• _AIM OF THE EXERCISE_
What is needed here is an exact repetition of the records below, beginning at the line that has "t = 7, output" and stopping after the line that has "2. Do the weight".

[Excerpts from a dataset]
-----

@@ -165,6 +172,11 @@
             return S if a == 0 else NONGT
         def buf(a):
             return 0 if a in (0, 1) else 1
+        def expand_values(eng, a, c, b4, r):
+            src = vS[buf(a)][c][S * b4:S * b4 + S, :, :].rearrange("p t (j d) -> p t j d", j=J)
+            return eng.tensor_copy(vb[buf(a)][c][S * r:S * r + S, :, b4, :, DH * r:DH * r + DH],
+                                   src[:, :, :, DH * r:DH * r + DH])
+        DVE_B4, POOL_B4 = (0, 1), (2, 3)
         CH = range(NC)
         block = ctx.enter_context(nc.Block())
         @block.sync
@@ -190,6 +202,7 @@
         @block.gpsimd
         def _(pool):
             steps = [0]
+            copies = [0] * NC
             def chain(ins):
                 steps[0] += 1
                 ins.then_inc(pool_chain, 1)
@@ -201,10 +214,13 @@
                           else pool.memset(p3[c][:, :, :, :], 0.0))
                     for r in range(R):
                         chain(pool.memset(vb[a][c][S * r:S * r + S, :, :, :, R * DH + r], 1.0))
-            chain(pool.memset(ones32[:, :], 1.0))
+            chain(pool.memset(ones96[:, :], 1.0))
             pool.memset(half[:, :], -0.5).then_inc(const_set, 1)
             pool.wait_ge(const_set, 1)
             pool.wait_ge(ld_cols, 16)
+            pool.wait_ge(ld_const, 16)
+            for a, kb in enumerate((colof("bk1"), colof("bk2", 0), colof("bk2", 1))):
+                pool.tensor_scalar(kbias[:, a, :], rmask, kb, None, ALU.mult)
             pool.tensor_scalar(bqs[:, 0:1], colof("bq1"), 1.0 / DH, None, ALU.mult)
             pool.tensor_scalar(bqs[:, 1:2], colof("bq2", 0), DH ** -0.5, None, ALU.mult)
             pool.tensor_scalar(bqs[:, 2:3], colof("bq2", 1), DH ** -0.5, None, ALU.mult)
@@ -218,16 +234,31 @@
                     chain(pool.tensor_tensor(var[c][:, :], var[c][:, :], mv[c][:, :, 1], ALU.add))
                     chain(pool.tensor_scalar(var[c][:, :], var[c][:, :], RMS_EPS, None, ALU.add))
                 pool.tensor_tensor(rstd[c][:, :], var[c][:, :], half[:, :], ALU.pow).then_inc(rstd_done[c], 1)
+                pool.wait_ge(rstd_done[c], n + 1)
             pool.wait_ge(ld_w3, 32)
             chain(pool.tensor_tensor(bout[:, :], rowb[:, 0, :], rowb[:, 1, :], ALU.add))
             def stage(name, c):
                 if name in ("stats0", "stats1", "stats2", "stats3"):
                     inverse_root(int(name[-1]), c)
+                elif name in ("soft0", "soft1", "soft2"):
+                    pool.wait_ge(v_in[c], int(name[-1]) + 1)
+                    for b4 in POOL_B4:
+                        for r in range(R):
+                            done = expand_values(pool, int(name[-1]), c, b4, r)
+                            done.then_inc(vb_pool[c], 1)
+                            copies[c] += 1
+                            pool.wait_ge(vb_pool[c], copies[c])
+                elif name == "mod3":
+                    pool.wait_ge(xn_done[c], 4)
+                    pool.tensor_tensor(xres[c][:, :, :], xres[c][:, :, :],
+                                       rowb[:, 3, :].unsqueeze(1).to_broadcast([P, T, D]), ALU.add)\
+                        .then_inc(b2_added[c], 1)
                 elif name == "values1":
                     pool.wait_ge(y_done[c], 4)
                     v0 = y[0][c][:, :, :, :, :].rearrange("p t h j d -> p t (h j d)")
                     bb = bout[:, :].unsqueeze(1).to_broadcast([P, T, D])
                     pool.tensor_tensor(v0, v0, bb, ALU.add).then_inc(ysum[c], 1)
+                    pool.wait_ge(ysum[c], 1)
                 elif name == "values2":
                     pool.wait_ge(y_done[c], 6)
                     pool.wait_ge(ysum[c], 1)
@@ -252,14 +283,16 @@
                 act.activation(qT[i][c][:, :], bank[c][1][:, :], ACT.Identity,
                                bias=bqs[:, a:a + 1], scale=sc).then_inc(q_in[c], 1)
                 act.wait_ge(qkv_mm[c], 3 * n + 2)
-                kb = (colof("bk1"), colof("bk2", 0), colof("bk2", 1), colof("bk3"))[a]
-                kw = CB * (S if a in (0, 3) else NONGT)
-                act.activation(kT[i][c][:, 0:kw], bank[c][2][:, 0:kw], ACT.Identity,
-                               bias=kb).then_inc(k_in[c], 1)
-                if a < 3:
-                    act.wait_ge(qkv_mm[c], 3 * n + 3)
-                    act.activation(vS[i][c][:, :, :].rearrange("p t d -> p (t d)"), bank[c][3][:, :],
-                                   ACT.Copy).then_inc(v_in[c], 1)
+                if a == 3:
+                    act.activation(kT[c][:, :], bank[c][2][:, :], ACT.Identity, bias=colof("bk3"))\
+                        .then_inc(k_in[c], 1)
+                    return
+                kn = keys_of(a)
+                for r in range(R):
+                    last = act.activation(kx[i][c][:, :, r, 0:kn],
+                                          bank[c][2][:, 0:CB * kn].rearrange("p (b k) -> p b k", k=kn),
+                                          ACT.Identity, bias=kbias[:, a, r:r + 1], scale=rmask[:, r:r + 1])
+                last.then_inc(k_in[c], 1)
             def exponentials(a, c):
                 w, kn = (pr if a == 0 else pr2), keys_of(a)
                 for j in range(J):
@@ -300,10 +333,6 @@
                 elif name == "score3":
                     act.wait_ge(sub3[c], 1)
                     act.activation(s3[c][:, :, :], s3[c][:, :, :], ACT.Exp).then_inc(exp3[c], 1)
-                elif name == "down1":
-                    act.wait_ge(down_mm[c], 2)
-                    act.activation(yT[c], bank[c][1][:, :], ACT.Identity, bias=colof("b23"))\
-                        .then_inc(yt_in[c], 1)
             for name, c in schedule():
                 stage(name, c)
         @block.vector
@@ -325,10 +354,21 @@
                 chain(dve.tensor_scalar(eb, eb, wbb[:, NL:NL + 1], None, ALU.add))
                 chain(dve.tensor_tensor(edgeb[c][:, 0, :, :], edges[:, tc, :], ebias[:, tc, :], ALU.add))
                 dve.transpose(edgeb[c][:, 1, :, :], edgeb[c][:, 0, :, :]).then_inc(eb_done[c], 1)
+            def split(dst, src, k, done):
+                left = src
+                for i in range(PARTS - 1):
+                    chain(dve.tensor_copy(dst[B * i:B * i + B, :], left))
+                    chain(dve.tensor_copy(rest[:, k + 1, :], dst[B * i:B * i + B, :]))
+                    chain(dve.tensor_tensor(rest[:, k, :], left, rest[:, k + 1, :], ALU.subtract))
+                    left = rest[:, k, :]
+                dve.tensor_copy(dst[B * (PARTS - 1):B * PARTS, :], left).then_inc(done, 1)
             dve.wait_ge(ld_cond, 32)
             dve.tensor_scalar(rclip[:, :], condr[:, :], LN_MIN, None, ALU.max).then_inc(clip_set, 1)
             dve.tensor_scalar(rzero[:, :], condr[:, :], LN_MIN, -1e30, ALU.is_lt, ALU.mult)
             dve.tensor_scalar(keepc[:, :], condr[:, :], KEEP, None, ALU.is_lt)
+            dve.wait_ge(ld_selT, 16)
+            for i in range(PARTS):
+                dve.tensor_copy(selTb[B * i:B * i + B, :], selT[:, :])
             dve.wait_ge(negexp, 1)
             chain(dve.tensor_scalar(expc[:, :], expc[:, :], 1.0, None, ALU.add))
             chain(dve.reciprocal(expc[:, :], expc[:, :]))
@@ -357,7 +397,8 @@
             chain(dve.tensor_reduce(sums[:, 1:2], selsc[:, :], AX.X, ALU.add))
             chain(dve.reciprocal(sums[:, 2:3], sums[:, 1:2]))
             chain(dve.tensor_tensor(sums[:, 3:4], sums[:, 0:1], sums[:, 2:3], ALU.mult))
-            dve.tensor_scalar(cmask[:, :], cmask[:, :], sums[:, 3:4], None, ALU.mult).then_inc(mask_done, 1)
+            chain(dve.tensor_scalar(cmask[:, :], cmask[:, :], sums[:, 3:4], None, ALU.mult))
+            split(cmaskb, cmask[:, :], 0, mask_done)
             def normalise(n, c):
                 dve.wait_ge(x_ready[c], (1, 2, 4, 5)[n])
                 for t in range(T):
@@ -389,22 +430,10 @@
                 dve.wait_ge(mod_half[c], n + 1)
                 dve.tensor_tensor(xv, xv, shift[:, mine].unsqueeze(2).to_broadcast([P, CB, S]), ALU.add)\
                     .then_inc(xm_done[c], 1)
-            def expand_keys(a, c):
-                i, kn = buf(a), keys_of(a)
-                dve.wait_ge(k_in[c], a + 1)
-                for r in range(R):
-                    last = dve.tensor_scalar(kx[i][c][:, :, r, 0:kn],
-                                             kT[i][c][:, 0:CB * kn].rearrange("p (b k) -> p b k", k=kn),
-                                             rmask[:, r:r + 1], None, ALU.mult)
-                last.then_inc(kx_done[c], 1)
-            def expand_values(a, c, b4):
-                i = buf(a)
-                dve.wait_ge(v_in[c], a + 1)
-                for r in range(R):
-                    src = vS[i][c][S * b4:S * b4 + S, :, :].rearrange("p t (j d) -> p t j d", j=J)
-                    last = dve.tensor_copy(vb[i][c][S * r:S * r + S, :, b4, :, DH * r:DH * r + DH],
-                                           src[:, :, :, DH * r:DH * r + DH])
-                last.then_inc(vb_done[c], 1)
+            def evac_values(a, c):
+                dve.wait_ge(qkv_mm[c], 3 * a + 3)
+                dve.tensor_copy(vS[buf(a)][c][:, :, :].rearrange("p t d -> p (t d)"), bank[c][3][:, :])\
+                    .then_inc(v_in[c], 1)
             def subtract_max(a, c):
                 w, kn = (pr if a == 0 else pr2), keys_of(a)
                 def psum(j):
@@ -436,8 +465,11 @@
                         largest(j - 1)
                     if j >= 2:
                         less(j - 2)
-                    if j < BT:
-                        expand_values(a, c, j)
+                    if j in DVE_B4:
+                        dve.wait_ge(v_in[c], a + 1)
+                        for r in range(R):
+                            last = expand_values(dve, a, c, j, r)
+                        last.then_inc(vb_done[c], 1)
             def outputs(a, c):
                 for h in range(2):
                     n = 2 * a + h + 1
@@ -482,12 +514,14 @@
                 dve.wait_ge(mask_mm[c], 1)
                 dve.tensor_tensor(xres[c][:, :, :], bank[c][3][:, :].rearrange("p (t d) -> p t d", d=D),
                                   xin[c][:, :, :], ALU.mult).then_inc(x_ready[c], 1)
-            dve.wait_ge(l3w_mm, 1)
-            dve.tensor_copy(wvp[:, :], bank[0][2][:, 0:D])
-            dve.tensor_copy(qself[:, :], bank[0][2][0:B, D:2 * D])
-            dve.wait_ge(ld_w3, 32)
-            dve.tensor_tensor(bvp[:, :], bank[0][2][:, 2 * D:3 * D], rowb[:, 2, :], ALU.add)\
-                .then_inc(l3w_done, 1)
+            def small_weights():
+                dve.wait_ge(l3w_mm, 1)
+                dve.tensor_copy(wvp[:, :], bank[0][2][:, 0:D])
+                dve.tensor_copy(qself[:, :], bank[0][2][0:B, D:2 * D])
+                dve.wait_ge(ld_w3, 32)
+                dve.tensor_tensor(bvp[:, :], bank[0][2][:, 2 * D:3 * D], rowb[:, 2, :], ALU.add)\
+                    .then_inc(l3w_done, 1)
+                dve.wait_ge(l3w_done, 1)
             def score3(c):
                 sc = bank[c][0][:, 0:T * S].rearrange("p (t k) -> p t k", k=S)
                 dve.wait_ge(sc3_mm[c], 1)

-----

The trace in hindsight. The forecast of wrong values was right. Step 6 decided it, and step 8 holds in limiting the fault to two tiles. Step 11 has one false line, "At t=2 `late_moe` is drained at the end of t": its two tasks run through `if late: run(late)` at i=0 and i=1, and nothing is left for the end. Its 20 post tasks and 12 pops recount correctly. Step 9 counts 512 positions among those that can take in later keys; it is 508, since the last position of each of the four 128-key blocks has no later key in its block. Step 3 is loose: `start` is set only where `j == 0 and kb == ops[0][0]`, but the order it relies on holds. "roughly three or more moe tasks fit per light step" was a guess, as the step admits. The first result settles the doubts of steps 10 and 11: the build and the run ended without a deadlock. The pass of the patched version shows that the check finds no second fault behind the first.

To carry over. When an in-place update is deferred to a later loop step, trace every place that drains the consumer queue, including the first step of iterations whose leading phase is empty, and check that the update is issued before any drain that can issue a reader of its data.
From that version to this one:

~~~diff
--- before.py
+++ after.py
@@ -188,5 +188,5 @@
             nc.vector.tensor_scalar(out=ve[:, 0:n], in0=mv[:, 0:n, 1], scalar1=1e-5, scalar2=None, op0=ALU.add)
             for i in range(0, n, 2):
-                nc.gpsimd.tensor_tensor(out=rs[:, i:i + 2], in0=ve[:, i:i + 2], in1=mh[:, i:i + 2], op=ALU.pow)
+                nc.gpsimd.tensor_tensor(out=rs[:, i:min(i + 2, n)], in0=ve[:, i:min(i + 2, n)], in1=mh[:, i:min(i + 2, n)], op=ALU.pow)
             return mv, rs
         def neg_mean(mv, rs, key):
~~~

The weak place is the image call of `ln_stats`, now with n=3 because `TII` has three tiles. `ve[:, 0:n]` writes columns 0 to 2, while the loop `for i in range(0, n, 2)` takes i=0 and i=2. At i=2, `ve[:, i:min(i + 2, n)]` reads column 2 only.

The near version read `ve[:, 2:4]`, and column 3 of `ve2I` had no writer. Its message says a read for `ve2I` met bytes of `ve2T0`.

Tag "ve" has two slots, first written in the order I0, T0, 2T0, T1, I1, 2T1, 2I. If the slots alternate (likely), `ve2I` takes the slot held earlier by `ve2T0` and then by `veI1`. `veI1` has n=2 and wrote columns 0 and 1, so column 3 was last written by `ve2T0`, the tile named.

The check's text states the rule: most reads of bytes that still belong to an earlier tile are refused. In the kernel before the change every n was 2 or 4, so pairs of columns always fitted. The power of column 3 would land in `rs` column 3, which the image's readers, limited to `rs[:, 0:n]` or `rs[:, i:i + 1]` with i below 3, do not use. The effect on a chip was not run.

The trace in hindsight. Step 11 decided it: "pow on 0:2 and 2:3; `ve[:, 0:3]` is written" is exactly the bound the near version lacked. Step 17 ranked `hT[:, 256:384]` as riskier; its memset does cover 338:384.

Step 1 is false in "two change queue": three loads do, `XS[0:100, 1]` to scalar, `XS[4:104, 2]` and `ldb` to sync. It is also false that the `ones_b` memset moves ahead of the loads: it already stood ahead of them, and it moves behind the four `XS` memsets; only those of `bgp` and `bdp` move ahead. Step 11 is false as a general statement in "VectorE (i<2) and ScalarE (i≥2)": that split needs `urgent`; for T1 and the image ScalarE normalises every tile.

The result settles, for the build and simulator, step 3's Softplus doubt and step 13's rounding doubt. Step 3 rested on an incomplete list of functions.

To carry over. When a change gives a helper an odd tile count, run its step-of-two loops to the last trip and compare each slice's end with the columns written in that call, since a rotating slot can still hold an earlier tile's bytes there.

-----

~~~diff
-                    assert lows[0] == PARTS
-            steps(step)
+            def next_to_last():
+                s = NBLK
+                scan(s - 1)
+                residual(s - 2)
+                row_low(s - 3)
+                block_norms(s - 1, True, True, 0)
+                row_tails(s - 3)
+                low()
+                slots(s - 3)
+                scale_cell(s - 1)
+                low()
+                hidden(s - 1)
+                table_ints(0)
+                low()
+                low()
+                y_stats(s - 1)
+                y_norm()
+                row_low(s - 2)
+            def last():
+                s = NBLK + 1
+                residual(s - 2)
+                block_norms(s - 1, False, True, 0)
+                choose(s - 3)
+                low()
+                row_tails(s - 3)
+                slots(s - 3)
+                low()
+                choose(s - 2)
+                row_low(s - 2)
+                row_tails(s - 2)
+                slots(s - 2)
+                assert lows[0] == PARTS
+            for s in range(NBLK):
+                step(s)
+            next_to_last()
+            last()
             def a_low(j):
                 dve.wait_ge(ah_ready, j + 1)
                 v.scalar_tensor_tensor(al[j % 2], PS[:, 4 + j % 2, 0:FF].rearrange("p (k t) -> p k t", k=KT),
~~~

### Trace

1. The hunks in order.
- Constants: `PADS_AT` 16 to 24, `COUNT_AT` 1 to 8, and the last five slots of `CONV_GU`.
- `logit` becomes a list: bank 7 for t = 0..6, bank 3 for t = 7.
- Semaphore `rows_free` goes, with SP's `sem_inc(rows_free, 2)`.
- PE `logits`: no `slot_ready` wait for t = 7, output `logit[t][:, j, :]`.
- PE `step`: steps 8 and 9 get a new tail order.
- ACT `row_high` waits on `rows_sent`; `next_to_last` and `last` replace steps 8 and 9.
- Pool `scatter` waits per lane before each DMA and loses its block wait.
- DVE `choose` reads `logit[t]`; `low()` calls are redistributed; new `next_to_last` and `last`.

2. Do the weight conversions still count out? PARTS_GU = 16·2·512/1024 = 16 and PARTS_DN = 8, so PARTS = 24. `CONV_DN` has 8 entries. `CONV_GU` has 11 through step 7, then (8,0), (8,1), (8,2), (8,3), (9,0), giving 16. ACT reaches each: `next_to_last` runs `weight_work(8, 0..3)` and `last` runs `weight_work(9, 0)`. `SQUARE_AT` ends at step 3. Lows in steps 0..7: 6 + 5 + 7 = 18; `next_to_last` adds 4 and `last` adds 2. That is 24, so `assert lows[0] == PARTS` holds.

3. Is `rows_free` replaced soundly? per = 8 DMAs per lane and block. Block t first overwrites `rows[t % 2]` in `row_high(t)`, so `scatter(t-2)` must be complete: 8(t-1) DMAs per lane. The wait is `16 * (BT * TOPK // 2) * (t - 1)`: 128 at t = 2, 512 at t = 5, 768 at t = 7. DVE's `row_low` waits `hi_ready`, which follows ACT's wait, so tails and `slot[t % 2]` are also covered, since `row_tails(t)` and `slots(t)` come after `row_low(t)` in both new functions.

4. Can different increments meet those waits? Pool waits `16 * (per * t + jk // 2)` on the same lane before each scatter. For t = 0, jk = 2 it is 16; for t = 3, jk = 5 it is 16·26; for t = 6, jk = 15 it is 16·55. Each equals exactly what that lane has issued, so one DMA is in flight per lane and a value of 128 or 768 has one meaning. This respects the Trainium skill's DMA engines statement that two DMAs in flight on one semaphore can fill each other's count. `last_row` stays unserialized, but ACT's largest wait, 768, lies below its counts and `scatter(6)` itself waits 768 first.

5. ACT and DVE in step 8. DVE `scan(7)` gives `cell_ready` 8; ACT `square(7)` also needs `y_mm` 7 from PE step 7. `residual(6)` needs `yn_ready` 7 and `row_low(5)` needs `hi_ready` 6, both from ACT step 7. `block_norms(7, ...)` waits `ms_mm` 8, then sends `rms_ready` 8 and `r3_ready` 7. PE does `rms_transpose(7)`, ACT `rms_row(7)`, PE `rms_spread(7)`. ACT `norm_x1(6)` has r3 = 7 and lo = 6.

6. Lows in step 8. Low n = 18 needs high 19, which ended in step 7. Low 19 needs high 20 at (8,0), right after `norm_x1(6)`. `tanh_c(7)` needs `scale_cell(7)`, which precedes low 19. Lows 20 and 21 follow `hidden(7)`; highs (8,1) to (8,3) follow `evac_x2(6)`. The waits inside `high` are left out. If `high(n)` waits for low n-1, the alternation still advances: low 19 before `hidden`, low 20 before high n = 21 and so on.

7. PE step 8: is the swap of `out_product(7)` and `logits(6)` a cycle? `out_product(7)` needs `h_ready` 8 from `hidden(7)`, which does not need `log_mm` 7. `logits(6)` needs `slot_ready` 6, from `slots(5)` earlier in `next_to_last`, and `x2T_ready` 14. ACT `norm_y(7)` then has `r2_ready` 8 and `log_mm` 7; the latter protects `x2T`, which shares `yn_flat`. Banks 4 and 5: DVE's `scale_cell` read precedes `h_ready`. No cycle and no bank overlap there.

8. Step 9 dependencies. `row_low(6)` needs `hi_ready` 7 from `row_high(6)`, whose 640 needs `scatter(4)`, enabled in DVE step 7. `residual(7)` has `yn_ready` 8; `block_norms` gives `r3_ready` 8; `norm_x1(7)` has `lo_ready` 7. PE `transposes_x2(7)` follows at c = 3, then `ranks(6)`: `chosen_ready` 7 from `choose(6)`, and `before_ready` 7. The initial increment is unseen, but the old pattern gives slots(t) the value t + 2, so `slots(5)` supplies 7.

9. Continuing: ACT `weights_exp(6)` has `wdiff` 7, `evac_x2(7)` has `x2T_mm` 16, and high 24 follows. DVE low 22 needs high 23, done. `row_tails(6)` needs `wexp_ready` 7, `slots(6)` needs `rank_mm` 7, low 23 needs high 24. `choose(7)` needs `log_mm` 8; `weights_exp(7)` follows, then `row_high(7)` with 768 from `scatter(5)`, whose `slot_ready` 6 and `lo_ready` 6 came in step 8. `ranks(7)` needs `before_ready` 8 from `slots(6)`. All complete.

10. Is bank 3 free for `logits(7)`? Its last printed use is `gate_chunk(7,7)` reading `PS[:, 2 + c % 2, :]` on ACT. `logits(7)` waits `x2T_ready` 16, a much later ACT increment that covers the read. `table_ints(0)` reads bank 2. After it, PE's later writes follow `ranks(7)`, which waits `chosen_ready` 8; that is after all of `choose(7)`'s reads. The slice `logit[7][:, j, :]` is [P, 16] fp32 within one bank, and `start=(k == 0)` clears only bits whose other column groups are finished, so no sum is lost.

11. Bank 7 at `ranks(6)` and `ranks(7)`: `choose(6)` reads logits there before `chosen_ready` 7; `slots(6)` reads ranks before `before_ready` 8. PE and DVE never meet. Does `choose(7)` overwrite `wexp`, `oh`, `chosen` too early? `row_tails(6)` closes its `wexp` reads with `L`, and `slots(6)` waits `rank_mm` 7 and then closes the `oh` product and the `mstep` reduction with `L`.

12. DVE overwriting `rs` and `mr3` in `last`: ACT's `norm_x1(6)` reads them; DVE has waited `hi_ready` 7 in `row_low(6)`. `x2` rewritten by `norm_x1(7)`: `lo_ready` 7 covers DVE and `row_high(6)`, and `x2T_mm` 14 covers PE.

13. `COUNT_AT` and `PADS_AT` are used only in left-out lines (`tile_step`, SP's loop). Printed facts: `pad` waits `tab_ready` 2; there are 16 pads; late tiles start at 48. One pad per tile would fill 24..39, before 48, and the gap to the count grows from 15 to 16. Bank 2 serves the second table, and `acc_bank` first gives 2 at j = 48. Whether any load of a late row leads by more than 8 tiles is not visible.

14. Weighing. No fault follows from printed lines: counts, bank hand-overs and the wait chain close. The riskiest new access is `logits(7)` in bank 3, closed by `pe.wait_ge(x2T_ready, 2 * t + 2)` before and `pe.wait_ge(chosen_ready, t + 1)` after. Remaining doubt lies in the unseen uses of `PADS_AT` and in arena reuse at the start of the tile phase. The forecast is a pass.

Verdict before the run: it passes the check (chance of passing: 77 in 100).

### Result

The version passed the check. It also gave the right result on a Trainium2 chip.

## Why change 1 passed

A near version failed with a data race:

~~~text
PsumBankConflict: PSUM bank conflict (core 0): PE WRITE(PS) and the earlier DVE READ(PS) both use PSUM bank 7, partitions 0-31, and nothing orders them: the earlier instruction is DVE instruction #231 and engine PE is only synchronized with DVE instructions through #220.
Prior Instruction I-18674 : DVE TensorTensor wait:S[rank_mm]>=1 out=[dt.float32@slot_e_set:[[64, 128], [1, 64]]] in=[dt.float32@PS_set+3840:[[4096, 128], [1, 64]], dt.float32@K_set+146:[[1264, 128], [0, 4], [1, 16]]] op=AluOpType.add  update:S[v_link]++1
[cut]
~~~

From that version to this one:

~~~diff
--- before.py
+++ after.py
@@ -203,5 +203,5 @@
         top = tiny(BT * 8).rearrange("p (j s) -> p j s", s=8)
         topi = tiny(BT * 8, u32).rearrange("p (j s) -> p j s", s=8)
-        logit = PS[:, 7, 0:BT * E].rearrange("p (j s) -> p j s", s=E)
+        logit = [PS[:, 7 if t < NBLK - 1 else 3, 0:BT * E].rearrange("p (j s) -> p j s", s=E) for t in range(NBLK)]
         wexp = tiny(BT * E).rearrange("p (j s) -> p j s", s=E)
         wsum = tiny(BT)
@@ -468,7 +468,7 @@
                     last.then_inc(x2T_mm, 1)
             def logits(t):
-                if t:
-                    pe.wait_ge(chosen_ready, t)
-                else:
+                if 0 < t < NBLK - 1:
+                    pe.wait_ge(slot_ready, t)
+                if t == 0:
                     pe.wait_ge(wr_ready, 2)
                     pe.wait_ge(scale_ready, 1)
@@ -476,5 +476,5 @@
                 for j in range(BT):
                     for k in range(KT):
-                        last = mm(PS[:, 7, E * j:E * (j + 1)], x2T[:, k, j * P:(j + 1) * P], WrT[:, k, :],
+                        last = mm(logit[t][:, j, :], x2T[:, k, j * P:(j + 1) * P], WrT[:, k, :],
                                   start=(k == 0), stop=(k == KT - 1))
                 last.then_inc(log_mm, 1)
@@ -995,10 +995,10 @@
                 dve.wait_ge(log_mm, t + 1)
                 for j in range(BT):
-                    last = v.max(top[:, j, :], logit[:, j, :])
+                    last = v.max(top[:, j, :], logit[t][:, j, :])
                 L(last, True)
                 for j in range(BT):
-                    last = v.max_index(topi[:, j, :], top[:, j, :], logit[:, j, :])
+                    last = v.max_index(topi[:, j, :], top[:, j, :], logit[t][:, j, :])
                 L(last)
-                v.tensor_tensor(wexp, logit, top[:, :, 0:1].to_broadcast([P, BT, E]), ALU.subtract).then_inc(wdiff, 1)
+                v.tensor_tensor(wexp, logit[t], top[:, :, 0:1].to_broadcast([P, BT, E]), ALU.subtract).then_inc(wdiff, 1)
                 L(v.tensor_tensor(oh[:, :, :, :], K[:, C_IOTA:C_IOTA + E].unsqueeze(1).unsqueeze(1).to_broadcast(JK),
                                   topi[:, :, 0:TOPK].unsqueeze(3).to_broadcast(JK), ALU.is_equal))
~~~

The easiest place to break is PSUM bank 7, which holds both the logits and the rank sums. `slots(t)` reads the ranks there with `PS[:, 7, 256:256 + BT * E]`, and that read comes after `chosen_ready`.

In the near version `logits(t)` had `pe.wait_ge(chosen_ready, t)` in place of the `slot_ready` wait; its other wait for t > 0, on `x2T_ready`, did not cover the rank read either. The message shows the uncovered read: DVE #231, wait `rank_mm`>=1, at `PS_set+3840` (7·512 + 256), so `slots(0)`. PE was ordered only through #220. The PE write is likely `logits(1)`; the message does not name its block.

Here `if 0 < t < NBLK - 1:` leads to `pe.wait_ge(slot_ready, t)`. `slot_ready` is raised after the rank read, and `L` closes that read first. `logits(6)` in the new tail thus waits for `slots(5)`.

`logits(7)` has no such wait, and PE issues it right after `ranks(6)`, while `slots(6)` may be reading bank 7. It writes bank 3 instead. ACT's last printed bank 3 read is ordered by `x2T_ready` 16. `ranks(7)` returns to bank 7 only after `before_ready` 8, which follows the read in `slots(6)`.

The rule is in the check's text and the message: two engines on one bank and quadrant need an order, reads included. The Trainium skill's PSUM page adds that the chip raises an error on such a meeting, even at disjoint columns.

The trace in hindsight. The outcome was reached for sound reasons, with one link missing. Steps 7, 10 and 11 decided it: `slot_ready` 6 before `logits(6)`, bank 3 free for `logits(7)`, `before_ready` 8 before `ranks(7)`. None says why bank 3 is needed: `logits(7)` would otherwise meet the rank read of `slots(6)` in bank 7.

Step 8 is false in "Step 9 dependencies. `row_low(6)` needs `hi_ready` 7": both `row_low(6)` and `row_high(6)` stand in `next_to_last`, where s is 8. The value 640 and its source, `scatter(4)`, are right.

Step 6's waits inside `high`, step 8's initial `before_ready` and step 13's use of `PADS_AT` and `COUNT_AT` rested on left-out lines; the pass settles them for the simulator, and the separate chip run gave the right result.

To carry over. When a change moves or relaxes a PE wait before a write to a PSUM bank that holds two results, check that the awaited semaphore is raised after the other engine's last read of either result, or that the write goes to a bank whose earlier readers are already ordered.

-----

• _COMPLETED EXERCISE_
- PE `logits`: no `slot_ready` wait for t = 7, output `logit[t][:, j, :]`.
- PE `step`: steps 8 and 9 get a new tail order.
- ACT `row_high` waits on `rows_sent`; `next_to_last` and `last` replace steps 8 and 9.
- Pool `scatter` waits per lane before each DMA and loses its block wait.
- DVE `choose` reads `logit[t]`; `low()` calls are redistributed; new `next_to_last` and `last`.

2. Do the weight conversions still count out? PARTS_GU = 16·2·512/1024 = 16 and PARTS_DN = 8, so PARTS = 24. `CONV_DN` has 8 entries. `CONV_GU` has 11 through step 7, then (8,0), (8,1), (8,2), (8,3), (9,0), giving 16. ACT reaches each: `next_to_last` runs `weight_work(8, 0..3)` and `last` runs `weight_work(9, 0)`. `SQUARE_AT` ends at step 3. Lows in steps 0..7: 6 + 5 + 7 = 18; `next_to_last` adds 4 and `last` adds 2. That is 24, so `assert lows[0] == PARTS` holds.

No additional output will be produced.